Trachinocephalus atrisignis
- Conservation status: Data Deficient (IUCN 3.1)

Scientific classification
- Kingdom: Animalia
- Phylum: Chordata
- Class: Actinopterygii
- Order: Aulopiformes
- Family: Synodontidae
- Genus: Trachinocephalus
- Species: T. atrisignis
- Binomial name: Trachinocephalus atrisignis Prokofiev, 2019

= Trachinocephalus atrisignis =

- Genus: Trachinocephalus
- Species: atrisignis
- Authority: Prokofiev, 2019
- Conservation status: DD

Species of fish

Trachinocephalus atrisignis, commonly known as the black-tipped lizardfish, is a species of lizardfish in the family Synodontidae. This species was described in 2019 by A.M. Prokofiev.

==Description==
This species reaches a length of 15.0 cm. It has a bluish-grey body with a saturated black spot on the tip of the dorsal fin. The snout length is 62.5-66.7% of the eye diameter, and the lower jaw has a concave dorsal edge that does not protrude beyond the upper jaw. It has 12-13 rays in the pectoral fin, 50-52 scales in the lateral line, and 53-54 vertebrae. It feeds on small invertebrates and other marine organisms.

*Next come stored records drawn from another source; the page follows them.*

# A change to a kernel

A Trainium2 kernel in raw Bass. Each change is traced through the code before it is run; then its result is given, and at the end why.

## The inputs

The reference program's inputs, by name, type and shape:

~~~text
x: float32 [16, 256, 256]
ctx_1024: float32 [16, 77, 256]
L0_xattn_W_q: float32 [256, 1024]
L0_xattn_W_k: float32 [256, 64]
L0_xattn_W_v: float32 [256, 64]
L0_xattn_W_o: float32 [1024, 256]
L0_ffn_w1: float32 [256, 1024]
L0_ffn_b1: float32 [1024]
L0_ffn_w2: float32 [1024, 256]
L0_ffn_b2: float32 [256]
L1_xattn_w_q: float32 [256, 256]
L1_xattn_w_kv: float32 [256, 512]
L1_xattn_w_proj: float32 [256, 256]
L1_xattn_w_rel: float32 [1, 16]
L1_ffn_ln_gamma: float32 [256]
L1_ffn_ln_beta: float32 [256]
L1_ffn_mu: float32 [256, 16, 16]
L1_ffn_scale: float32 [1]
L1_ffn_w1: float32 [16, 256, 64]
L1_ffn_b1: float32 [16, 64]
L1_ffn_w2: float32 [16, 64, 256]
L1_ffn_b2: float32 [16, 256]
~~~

==Distribution and habitat==
The species is endemic to the Western Indian Ocean, specifically near Socotra Island. They inhabit tropical waters and are often found near coral reefs.

==Etymology==
The genus name Trachinocephalus is derived from Greek, with "trachys" meaning rough and "kephale" meaning head. The species name atrisignis is derived from Latin, meaning "black tip", referring to the distinctive black spot on the dorsal fin tip.